◆ EXERCISE
Please filter the entries for the word "reciprocal" and copy every line that has it.

[[ RECORDS TO USE open ]]

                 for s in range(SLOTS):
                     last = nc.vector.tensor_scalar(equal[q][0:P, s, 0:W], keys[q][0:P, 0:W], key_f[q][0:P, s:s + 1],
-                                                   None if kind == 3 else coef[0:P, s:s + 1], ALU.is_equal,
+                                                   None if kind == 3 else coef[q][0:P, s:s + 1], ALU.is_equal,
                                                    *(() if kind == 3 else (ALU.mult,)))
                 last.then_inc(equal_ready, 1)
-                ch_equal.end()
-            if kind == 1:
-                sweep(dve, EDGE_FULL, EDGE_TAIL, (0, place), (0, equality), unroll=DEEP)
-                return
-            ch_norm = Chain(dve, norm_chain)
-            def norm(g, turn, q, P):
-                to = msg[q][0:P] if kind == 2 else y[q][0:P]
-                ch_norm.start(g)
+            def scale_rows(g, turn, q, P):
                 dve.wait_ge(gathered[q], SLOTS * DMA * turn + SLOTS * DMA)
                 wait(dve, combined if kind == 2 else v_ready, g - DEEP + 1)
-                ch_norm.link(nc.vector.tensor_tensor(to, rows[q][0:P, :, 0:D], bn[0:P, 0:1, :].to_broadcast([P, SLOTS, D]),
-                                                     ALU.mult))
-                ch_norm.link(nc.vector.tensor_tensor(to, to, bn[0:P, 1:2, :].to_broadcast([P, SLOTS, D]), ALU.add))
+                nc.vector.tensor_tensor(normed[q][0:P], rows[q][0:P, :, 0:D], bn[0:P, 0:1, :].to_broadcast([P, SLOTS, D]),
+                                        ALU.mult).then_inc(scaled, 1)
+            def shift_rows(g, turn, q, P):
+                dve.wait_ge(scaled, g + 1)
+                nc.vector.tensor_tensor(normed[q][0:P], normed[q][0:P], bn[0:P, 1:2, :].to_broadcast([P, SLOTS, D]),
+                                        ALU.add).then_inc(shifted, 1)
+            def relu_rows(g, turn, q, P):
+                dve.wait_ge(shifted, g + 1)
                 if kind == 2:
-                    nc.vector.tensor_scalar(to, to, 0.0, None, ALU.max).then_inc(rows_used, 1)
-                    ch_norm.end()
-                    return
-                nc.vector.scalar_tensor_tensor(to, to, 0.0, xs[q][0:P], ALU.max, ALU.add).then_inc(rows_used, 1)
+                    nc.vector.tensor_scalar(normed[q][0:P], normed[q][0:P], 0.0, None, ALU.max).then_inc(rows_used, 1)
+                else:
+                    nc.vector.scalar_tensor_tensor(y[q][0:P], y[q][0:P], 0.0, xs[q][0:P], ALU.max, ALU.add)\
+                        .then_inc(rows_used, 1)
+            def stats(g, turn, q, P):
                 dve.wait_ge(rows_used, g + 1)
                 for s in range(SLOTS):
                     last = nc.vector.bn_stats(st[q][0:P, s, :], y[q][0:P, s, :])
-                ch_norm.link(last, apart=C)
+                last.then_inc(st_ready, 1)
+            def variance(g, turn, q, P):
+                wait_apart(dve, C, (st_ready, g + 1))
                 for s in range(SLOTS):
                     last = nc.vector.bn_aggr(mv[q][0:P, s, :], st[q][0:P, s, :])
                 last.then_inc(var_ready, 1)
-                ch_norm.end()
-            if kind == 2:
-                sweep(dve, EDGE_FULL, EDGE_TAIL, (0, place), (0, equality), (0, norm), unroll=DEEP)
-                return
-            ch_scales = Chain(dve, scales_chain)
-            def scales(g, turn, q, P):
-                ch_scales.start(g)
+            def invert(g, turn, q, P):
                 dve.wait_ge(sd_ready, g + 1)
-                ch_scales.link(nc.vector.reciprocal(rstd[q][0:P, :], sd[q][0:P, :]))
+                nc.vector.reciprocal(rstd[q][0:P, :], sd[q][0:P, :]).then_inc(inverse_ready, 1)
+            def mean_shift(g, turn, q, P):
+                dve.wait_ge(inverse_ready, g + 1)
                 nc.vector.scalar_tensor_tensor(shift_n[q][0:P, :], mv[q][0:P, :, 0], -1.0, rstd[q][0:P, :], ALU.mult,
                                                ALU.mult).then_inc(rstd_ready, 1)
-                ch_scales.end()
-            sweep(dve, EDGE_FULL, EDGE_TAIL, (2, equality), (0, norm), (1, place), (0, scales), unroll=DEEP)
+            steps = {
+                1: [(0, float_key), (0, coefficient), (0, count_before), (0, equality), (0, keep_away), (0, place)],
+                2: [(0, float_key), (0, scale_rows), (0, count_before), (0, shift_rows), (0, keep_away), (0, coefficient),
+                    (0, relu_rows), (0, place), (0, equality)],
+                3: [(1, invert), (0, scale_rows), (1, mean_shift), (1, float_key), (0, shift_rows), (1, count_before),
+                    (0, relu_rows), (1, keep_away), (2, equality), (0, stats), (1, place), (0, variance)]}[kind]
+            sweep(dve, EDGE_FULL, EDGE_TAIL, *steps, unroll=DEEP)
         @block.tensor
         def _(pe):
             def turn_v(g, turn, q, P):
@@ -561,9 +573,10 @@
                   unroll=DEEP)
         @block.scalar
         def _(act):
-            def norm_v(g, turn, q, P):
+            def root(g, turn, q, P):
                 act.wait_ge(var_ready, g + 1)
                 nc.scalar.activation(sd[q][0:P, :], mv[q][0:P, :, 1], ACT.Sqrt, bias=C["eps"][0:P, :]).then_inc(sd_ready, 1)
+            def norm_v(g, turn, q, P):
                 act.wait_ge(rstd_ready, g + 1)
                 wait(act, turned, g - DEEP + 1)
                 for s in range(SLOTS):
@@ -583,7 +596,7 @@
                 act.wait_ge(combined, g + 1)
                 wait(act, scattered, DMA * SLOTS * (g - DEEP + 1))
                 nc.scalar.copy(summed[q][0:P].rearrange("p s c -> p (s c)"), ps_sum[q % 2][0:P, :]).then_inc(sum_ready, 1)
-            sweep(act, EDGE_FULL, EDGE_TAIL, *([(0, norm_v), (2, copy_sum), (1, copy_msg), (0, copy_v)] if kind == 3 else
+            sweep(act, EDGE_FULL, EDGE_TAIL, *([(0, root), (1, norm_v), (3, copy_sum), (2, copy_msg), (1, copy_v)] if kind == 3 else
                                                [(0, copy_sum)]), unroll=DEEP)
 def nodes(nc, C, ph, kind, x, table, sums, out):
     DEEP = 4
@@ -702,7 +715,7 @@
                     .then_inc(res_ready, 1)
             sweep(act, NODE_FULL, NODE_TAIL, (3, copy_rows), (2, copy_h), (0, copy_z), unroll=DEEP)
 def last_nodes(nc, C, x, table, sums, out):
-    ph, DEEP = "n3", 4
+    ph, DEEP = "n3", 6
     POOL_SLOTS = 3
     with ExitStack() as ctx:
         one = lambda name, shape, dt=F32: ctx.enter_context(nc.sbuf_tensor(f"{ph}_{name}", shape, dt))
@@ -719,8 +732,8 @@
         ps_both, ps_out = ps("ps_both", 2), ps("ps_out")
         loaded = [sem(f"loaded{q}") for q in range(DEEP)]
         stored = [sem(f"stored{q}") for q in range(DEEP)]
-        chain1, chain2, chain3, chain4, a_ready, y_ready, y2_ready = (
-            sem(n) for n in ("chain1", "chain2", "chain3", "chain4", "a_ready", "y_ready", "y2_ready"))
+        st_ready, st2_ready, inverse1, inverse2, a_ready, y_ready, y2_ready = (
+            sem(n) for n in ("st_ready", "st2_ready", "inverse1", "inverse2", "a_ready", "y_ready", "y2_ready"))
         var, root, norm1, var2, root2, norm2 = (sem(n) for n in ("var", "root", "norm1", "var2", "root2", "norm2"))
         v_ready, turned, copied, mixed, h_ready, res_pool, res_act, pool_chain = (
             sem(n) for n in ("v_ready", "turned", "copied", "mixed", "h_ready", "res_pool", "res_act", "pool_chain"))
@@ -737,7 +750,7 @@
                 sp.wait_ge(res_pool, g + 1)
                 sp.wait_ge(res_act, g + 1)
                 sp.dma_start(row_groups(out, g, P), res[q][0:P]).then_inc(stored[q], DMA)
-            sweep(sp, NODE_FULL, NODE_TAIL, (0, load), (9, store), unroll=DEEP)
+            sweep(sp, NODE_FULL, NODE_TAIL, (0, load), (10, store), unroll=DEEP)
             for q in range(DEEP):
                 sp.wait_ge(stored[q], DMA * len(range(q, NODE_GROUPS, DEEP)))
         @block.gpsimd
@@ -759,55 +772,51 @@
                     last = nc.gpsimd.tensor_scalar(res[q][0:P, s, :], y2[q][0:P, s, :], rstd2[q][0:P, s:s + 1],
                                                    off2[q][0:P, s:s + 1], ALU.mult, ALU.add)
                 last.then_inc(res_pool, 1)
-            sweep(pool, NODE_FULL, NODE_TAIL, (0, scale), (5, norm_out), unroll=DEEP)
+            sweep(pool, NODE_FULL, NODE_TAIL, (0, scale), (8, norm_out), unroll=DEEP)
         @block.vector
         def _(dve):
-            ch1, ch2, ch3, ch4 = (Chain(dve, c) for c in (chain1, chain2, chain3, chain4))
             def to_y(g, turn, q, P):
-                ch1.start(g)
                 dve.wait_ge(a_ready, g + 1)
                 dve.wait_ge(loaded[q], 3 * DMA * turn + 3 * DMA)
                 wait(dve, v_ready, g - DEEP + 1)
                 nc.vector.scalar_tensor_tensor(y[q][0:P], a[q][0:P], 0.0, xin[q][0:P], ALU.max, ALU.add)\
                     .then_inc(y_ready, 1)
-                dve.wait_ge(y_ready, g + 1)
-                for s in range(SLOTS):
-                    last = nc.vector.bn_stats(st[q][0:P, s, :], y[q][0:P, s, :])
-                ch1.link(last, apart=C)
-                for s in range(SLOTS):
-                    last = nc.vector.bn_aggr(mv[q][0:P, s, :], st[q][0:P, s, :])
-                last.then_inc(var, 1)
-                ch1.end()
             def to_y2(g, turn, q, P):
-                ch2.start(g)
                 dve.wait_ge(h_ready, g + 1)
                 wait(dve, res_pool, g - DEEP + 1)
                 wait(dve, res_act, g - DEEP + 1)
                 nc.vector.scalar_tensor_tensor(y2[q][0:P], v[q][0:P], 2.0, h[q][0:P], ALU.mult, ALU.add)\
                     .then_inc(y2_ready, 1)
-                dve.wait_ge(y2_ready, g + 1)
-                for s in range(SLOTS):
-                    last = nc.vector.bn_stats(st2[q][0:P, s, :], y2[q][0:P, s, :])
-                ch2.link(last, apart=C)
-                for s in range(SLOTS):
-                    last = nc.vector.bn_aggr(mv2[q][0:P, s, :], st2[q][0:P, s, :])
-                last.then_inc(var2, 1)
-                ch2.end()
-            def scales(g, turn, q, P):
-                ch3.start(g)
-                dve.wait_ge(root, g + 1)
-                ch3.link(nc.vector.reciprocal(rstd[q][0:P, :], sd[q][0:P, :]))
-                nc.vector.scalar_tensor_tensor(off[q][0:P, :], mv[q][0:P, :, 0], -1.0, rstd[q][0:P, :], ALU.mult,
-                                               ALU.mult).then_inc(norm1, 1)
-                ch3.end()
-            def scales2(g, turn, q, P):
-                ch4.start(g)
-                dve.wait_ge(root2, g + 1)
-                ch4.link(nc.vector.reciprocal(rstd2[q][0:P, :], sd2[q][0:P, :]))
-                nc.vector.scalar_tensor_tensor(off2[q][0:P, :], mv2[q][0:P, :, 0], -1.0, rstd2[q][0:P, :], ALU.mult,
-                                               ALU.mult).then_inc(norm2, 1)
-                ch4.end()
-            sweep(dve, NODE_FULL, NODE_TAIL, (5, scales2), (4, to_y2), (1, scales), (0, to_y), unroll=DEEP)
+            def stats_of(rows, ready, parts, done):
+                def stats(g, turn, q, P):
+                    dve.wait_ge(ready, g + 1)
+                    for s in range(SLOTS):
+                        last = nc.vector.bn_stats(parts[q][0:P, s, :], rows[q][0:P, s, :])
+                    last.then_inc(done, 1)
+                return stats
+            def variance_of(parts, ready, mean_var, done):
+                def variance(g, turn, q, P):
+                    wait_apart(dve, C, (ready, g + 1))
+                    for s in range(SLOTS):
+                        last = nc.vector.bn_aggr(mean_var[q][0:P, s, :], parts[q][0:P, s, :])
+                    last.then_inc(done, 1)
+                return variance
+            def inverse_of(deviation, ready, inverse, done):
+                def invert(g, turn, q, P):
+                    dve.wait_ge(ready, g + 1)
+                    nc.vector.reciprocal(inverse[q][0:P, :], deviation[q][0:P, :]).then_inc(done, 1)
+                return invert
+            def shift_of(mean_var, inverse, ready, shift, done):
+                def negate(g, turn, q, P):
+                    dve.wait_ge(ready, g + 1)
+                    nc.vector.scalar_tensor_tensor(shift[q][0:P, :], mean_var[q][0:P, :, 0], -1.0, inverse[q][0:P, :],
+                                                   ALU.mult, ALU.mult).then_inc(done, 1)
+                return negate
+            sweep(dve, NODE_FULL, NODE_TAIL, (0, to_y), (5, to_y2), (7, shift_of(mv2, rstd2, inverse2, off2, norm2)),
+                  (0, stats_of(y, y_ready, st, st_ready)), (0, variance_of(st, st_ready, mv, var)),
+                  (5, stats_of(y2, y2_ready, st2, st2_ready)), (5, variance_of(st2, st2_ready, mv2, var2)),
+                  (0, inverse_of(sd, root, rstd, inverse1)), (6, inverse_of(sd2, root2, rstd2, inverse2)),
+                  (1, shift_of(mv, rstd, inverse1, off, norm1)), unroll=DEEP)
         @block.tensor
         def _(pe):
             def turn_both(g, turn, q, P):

[[ RECORDS TO USE closed ]]

◆ RESULT OF THE TASK
-                ch_scales.link(nc.vector.reciprocal(rstd[q][0:P, :], sd[q][0:P, :]))
+                nc.vector.reciprocal(rstd[q][0:P, :], sd[q][0:P, :]).then_inc(inverse_ready, 1)
-                ch3.link(nc.vector.reciprocal(rstd[q][0:P, :], sd[q][0:P, :]))
-                ch4.link(nc.vector.reciprocal(rstd2[q][0:P, :], sd2[q][0:P, :]))
+                    nc.vector.reciprocal(inverse[q][0:P, :], deviation[q][0:P, :]).then_inc(done, 1)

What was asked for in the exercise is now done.